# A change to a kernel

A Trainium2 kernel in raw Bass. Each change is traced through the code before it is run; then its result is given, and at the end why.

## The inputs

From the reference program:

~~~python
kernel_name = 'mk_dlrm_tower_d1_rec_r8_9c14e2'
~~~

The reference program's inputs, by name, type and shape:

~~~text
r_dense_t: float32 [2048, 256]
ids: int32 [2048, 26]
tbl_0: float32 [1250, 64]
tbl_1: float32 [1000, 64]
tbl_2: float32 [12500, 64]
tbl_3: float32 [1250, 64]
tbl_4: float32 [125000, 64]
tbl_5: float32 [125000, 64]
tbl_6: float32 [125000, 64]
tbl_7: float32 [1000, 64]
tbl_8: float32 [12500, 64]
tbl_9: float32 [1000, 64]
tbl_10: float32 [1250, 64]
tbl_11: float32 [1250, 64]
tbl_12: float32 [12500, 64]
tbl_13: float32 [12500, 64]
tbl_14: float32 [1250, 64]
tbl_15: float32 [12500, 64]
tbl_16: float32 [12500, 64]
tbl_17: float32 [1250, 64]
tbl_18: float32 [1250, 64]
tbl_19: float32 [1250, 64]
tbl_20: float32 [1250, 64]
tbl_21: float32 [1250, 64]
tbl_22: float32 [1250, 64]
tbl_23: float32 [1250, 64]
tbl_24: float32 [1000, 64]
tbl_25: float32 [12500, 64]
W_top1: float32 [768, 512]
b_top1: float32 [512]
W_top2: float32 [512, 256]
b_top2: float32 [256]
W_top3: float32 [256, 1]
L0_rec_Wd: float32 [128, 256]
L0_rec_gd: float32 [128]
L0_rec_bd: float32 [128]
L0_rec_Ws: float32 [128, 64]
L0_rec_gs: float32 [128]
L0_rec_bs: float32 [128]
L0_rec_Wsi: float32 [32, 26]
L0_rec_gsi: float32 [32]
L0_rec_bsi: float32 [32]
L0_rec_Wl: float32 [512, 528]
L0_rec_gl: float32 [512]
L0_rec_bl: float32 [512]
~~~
☆ ☆ ☆ ☆ ☆ ☆ ☆
- What the task requires
Your answer should consist of the lines from the line with "b_top2: float32 [256]" through the last line of the data, set down exactly, both included.

- Reply to the task
b_top2: float32 [256]
W_top3: float32 [256, 1]
L0_rec_Wd: float32 [128, 256]
L0_rec_gd: float32 [128]
L0_rec_bd: float32 [128]
L0_rec_Ws: float32 [128, 64]
L0_rec_gs: float32 [128]
L0_rec_bs: float32 [128]
L0_rec_Wsi: float32 [32, 26]
L0_rec_gsi: float32 [32]
L0_rec_bsi: float32 [32]
L0_rec_Wl: float32 [512, 528]
L0_rec_gl: float32 [512]
L0_rec_bl: float32 [512]
~~~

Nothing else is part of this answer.